Nous arrivons là où je voudrais clore (j'ai été trop long je m'en excuse): la magnifique mascarade du vote qui a fini de me convaincre que tout n'était dans cette AG qu'une autocratie propagandiste à souhait: votons mes amis! Est-ce que vous êtes pour le principe de faire grève? Non, pas depuis 1864. Je passerai sur la formulation des questions, résolument tournées de manière à ce que la seule réponse possible (sous peine de passer pour un Faf) soit oui, et m'intéresserait au décompte des voix: que seuls les élèves de l'ENS Sciences lèvent la main. On y croit.

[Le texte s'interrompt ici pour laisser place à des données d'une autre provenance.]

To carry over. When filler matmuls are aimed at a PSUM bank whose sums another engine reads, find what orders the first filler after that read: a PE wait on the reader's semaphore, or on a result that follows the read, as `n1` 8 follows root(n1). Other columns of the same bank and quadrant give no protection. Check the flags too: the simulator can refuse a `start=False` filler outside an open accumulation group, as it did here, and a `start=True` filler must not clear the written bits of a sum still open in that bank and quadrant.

J'ai personnellement cessé de croire en une quelconque honnêteté de gens décidés à faire passer une mesure coûte que coûte (je n'ai d'ailleurs pas encore compris pourquoi la jeune personne de la tribune nous a indiqué que les votes seraient faits à la prochaine AG, et qu'on ait aussitôt enchaîné sur les susdits votes.). Je citerai pour mémoire une belle question quand même, symbole de la désorganisation (voulue?) qu'il y a pu avoir tout au long de cet interminable vaudeville: Alors que ceux qui sont pour un blocage partiel de LSH mardi de 6h à 10h puis à 10h, et un blocage total de LSH mercredi jusqu'à euh... jusqu'à la prochaine AG, lèvent la main! Et ceux qui sont contre? En étant objectif: 50/50: Vote approuvé!!!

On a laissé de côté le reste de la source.